At the second gaming session (15 hours later) the players were asked to share their memories and experiences from taking part in this very performance. At sunrise we gathered around the game for a second round of play. The players took a card and wrote or drew their experiences from participating in the performance. All cards were collected, shuffled, and then picked by the players, read out loud and connected to someone else’s words or drawings. Through the game we formed a joint story, a poem in eight verses giving a glimpse of our experiences of being together for the past 22 hours.
The poem (CC:BY-NC)
Have you heard about this project called Living Archives
What is the point of obsessive archiving?
A pixel is a pixel, a byte is a byte.
What is the memory shared?
Questions that the archive cannot answer …
Tired but awake
Dancing the memory of someone who is dead
When do we leave room for the spirits to speak?
Entrance to a different state
Floating through time and space
A second is an hour
An hour is a second
A rite of passage
We come and we go
I have not changed at all
How tiredness lingers
Where did the day go?
Folded into yesterday
Seeped into the building
In a little while, the day will break
2 hours and 38 minutes of sleep
Feet icing themselves to the floor
The time and space for conversation
I suppose all I could really do is just to look
Forceful storms battering the outside of my body, gradually calming as they reach my centre
Keeping time means keeping bodily time
Letting go of time, plans, and expectations
Take in, follow and digest
Openness towards the “here” and “now”
Allowing slowness, silence, everything and nothing to form the archive of “now”
What will remain?
What fragments of this experience should, could be passed on?
Somatic archiving resurfaces.
The Memory Game is developed by the Urban Archiving project in collaboration with the artist collective Raketa. The original idea is to play it together with urban community members as a way to access untold stories, and to visualize the social fabric of a community or neighbourhood in an urban area.
Self-curating the archive
The aim of this installation was quite simply to demonstrate through praxis that one can create a self-curated media archive of one’s own without any corporate reliance both safely (via wholesale drive encryption) and immediately (done in a single day).
With the increasing popularity of video streaming services such as those offered by Netflix and Hulu, media archival enters a highly perilous state: not only are the subscribers of said services shackled by the gravely limited availability of these services–with the provision of content being impeded by licensing agreements and other potential filters which are the logical byproduct of giving up the freedom of self-curation to third parties–but subscribers are further tethered by the inability to save the original content for later viewing. Once the subscription ends, access to the content likewise officially ends. Reliance on singular corporate providers for media archival is dangerous, because control over the selection and archiving of the content is taken out of the hands of the users and obfuscated behind tiers of legal and corporate impediments to unbridled archival practices.
During this installation, media files were downloaded from bots in an Internet Relay Chat chatroom or channel onto an encrypted hard drive. A total of roughly 120 gigabytes was downloaded in a span of 24 hours, totaling somewhere around 80 films, two dozen TV show episodes, and a dozen audio albums and ebooks.

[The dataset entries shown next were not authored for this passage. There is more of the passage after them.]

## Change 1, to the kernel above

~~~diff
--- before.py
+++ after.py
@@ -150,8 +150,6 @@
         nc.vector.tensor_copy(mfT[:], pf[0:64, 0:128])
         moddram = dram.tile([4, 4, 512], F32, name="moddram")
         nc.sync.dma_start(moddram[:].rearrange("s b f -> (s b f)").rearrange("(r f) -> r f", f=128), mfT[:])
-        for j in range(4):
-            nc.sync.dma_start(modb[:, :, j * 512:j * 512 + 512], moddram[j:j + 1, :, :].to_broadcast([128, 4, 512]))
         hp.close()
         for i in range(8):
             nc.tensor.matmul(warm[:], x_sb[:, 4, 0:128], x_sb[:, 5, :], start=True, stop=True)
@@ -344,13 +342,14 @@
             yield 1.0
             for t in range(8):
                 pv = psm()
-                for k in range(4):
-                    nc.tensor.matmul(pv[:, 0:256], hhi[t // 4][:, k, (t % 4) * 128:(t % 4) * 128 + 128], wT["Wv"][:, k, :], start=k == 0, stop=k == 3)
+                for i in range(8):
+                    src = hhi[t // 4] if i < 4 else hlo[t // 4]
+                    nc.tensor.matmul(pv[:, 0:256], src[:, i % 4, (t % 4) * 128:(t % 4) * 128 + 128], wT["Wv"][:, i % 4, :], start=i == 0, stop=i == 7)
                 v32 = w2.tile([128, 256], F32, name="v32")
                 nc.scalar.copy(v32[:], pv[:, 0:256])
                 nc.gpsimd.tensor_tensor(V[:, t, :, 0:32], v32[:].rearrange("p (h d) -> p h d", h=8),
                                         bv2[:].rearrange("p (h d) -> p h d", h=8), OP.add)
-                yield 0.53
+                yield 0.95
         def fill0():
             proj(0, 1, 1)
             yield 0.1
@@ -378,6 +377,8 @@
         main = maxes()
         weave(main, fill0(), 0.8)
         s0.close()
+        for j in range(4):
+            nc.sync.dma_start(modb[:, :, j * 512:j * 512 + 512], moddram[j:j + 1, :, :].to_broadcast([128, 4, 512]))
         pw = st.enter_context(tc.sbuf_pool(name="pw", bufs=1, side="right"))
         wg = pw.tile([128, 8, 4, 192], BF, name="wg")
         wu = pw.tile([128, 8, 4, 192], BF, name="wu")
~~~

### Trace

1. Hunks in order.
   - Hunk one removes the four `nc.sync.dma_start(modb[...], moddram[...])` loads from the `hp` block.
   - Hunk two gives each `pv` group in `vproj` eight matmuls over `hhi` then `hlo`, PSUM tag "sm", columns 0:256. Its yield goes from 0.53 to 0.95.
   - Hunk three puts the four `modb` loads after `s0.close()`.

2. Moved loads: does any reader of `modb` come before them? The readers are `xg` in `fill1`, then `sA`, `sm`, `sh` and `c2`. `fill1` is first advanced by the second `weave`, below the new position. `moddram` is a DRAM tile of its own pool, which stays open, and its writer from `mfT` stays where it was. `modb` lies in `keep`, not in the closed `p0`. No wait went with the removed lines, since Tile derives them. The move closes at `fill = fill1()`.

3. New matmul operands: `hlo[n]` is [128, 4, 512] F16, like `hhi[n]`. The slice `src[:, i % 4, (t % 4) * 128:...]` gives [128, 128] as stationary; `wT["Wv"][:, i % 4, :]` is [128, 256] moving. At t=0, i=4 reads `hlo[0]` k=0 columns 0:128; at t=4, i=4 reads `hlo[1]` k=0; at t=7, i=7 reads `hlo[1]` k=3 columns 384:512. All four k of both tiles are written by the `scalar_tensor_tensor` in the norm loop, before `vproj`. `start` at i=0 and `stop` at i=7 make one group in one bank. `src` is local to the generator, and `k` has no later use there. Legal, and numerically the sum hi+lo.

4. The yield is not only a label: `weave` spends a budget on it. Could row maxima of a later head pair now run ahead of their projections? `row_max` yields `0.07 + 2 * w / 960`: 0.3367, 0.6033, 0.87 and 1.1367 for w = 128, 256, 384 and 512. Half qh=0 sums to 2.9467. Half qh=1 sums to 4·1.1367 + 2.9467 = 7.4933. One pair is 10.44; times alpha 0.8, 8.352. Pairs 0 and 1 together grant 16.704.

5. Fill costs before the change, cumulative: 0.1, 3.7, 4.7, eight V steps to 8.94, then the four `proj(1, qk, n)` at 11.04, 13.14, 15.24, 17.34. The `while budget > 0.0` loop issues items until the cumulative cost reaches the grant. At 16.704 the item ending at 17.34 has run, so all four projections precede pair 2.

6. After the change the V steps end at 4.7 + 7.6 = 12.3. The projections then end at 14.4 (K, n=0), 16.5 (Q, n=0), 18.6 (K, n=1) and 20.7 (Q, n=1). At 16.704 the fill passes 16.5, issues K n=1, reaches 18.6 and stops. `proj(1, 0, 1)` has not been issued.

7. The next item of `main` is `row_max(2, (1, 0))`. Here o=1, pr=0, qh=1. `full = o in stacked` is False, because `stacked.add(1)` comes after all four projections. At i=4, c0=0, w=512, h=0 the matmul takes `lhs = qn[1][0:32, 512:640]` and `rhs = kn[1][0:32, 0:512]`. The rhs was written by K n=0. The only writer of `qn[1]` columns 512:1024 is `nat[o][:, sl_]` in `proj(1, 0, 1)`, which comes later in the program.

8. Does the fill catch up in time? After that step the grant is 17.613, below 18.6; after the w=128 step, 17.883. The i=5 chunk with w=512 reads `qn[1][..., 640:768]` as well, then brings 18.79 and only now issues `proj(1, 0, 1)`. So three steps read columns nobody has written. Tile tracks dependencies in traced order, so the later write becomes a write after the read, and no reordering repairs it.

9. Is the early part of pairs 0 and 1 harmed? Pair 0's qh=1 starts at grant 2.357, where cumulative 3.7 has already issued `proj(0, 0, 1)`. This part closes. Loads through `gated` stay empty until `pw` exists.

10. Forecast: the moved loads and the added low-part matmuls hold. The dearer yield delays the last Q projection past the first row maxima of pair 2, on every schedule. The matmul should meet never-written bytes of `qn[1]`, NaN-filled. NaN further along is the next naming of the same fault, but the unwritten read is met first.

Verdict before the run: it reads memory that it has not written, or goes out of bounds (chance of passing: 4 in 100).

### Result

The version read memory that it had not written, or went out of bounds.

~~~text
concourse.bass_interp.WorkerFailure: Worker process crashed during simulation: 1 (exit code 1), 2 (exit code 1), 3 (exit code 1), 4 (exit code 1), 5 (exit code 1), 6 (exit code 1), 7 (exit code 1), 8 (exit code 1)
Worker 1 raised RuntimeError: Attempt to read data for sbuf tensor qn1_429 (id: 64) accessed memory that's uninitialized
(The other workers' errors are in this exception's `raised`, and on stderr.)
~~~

This content was downloaded without a paid subscription to any sort of streaming service, but instead via a distributed peer-to-peer (P2P) filesharing mechanism, thus showcasing the viable potentiality of a self-curated media archive.

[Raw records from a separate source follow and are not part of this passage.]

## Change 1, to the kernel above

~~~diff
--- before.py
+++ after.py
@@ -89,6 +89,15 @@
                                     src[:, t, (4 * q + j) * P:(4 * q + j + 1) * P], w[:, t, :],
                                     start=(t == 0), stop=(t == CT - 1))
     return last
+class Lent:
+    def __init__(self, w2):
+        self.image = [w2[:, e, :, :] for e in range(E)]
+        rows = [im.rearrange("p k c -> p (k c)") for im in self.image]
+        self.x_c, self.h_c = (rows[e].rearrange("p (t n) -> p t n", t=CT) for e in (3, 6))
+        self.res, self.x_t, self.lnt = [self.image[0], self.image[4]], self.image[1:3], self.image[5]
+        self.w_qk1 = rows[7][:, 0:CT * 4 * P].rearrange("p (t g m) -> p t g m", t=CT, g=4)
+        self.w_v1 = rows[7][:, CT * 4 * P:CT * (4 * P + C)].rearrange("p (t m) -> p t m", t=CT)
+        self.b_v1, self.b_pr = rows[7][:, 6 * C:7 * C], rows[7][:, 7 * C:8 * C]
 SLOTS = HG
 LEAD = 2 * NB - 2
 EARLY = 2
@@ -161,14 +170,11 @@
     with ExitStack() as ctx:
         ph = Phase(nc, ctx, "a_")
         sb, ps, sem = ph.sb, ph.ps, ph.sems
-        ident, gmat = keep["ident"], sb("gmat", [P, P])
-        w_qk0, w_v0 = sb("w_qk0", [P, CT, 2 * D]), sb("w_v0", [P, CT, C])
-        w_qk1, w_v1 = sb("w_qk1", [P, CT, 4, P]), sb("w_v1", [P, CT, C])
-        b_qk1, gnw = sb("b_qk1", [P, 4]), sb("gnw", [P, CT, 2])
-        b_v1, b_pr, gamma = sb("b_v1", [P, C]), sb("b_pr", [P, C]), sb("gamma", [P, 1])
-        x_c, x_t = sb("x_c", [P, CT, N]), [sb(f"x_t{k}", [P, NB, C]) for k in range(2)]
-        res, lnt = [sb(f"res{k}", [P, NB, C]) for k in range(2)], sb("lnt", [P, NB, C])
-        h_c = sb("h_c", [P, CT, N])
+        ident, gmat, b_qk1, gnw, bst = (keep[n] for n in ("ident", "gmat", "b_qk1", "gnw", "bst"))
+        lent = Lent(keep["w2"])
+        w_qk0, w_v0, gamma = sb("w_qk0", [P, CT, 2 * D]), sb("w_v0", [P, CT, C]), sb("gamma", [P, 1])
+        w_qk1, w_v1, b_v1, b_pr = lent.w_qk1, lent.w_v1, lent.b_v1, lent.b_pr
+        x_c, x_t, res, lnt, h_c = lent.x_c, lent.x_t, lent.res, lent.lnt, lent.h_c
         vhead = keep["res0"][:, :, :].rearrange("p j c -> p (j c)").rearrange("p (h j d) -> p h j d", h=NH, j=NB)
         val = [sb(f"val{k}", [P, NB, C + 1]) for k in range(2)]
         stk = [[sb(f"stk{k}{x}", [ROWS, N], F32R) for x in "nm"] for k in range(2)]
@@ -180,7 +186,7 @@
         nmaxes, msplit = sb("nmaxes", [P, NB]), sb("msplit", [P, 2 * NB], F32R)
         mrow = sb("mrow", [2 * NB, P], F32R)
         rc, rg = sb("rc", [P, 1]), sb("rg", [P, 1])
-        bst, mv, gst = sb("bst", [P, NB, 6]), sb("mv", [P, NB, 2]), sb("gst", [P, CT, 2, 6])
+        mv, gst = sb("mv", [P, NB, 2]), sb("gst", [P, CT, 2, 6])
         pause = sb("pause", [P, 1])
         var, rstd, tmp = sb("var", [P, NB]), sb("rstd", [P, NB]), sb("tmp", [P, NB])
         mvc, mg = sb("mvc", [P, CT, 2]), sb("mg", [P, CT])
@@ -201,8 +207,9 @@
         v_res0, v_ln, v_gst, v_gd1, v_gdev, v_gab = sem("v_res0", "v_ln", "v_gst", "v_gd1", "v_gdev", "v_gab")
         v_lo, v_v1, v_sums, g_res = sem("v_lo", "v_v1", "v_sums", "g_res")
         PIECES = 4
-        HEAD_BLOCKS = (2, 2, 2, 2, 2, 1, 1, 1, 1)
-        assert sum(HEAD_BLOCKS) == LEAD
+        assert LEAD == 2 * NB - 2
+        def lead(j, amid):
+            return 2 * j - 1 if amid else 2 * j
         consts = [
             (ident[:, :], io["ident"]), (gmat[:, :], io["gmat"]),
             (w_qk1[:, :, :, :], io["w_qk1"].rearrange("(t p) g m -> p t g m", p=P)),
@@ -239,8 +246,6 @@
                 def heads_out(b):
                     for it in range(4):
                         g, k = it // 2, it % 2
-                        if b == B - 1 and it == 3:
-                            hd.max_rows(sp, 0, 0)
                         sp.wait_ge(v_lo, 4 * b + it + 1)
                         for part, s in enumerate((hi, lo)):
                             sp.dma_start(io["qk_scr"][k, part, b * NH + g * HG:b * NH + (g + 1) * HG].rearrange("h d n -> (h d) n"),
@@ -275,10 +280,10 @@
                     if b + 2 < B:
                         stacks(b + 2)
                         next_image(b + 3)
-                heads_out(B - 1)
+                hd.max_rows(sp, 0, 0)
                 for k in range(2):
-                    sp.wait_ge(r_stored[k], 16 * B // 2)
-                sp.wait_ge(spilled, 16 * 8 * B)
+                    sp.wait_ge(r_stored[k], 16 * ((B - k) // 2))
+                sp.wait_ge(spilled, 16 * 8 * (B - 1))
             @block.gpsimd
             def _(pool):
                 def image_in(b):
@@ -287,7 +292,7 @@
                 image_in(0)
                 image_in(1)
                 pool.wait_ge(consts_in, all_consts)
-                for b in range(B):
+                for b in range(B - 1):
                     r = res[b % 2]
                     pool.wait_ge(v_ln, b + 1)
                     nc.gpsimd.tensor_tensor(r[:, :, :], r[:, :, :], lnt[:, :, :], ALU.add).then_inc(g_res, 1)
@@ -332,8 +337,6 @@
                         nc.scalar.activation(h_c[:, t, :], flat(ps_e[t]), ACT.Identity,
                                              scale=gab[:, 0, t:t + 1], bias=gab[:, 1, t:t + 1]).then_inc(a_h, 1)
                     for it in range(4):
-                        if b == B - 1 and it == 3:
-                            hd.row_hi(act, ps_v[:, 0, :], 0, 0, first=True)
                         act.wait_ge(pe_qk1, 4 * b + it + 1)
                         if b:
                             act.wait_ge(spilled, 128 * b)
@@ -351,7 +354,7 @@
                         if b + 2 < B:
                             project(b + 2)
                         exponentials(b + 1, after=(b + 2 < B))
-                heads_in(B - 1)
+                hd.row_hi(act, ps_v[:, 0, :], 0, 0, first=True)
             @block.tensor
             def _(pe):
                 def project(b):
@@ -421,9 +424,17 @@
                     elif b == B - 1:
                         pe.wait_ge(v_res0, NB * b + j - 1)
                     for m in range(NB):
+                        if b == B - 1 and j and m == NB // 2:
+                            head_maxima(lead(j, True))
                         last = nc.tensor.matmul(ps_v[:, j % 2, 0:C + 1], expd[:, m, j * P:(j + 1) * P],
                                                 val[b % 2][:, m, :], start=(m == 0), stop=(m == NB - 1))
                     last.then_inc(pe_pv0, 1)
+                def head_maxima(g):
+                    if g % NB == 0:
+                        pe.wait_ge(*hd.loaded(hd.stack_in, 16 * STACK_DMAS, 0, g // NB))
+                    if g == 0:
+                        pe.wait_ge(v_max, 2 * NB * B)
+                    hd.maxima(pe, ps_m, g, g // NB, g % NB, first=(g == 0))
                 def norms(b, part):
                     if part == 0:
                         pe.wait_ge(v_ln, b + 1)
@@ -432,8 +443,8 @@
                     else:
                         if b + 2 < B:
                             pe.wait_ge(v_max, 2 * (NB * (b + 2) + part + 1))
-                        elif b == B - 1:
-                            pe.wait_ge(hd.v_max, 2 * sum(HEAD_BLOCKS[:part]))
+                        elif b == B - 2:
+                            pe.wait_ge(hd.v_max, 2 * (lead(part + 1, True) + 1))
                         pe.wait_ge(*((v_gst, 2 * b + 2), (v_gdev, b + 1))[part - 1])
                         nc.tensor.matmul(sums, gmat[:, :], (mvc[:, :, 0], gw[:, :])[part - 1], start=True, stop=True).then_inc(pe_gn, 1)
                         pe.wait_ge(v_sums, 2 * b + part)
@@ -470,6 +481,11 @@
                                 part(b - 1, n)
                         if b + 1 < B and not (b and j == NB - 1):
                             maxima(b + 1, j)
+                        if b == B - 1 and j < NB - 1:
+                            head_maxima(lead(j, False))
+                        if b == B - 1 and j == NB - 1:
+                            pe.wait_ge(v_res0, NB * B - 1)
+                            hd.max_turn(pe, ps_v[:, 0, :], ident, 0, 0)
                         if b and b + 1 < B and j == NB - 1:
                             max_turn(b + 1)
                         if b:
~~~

The content was stored on an encrypted hard-drive (using the Truecrypt software) due to the non-legal nature of the content: which is to say, the legal status of each file is unknown, and so the contents were encrypted so that their existence may not be ascertained should a legal challenge eventually arise.
The threat of so-called intellectual property to media archive creation is thus here easily side-stepped, as one would perhaps similarly step around a piece of dog shit on the sidewalk, by freely downloading a trove of media content and creating the potentiality of a plausibly-deniable encrypted archive thereof. The point of the installation ultimately being to showcase that anyone can likewise do so, bringing about the surefire destruction of the attempted corporate stranglehold over archive creation and showcasing that one can cancel one’s Netflix subscription, and start downloading!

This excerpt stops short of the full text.